Chapter Sixteen

HER HEAD WAS WHIRLING, her ears ringing, the whole room shaking. Jonathan seemed to dart and flicker as if caught in some sort of strobe light. Then his hands slapped against the helmet with a stunning clap and he tore it from her head.

She blacked out. She knew that something was terribly wrong with her. She could feel her body jerking in spasm, her tongue filling the back of her throat. And she was spinning, spinning fast, out of control, falling. A great bell was booming somewhere.

Then it wasn't a bell at all, it was Jonathan's voice. He was crying and screaming, cradling her in his arms.

Quite suddenly, all was quiet.

"Patricia?"

His face was shadowed by the glare of the fluorescent tubes above him. "Jonathan—"

"Darling, darling, darling. I'm so stupid, so damn stupid." He embraced her and she let herself be swept up into his arms. They were strong and good and she was glad.

"I feel better. I think I'm going to be okay."

A haunted expression came into his eyes. It alarmed her; it was the expression of somebody with a guilty secret.

"Did you hurt me, honey? Is there something I don't know?"

"I don't think so."

Another thought occurred to her. "Did you find out?" Her own voice sounded so small.

She turned her head to avoid the glaring ceiling lights.

He stared down at her.

Love me tonight. . . . She became aware, dimly, of something quick and gleaming that stank of flyblow, chasing her through her dream country.

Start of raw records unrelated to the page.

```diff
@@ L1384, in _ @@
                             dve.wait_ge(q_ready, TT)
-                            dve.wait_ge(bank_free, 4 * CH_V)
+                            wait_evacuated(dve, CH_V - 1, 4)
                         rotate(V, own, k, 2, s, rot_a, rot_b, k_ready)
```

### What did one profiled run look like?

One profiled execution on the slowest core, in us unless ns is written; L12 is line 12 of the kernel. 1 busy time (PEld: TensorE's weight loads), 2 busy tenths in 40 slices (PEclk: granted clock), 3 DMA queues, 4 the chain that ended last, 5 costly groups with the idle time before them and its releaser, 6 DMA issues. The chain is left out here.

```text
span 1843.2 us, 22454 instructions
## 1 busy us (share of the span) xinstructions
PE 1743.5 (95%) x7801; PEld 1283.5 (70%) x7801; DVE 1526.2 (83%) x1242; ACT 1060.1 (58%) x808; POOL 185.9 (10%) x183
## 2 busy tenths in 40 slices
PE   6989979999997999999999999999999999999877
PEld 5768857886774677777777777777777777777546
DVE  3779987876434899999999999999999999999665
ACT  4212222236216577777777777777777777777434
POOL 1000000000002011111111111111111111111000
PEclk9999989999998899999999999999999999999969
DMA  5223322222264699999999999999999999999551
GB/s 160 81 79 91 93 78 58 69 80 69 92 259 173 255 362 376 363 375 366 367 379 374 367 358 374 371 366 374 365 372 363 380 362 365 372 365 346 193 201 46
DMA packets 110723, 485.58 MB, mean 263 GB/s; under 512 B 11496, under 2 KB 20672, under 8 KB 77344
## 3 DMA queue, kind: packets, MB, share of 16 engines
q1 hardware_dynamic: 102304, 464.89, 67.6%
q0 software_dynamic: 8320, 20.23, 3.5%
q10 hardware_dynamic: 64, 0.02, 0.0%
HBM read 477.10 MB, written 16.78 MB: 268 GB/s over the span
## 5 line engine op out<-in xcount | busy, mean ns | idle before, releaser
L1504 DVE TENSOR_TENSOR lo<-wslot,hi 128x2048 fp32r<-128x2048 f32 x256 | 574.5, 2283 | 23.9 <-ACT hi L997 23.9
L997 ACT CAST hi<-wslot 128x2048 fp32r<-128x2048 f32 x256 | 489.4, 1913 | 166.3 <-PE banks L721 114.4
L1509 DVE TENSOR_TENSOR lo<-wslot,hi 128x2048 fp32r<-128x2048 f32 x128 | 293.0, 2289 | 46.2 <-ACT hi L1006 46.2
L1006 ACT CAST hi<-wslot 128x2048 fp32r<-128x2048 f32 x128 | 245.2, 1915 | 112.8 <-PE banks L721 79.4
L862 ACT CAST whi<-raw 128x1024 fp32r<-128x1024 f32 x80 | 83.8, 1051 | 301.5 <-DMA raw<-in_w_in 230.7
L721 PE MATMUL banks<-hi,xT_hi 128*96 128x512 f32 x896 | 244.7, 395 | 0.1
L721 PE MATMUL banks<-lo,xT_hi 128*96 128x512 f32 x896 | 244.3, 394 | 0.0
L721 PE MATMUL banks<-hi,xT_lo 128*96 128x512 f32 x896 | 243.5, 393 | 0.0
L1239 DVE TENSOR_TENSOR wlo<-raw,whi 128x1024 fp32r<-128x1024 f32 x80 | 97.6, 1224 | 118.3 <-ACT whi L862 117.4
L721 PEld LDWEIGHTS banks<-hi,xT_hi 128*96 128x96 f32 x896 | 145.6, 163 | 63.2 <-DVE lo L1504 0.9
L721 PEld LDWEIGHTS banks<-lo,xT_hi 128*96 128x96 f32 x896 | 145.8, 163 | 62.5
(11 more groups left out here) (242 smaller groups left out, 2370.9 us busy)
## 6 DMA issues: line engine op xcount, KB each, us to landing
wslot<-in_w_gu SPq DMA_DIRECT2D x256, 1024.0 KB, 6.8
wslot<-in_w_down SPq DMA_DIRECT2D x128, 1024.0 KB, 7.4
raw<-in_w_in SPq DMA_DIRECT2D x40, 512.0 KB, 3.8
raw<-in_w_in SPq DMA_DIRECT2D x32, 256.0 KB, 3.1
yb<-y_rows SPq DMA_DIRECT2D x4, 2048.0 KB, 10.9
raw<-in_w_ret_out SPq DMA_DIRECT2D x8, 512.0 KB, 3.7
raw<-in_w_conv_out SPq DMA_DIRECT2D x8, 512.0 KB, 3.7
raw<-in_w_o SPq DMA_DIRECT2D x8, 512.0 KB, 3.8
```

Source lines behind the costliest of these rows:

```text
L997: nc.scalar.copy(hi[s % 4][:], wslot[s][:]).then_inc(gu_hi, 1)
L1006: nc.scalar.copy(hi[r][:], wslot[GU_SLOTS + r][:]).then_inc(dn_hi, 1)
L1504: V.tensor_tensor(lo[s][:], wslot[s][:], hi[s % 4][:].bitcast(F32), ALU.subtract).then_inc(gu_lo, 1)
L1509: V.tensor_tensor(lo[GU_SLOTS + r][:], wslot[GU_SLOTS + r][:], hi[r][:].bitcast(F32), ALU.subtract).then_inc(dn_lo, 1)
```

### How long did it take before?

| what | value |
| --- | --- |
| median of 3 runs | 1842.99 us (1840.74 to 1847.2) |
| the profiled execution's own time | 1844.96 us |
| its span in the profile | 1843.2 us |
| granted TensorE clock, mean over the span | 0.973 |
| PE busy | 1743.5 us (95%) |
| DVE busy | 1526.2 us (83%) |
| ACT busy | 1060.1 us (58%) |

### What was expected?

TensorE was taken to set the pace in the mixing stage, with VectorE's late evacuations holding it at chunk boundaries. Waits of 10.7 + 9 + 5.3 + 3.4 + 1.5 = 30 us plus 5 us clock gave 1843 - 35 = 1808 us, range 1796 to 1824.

Catching her.

Oh, God, how horrible! She heard herself gasp. She felt another scream coming. The thing she had glimpsed was so ugly and so utterly cold, the very opposite of all she loved of humanity and life. It was Death coming through the high grass, Death rising from its hiding place in the soul. "Oh! Oh! No, Jonathan!"

"Patricia! Sh! Sh! It's over, I turned it off. You were right; I won't ask any more questions. I'm so sorry."

"Oh, darling, it was so ugly!" Were there people in the world who were not quite people? What had that thing been, straddling her, staring down with the blank eyes of a snake?

She was going to throw up. "Jonathan—" Her mouth opened. He grabbed for a wastepaper basket, thrust it beneath her face, and held her. Her stomach seemed to pull off its moorings. For an instant she was sinking in a fast elevator. Then the lights were above her again, glaring, humming tubes of brilliance, and beneath them Jonathan's face, his lips slack with fear and his eyes still hidden in the dark of his brows.

He bent to her, lifted her in his arms, and embraced her. "I thought it would work out differently."

The world had just changed for her. Her memory of that terrible moment was now clear. She could remember what had raped her, and it was not a human being.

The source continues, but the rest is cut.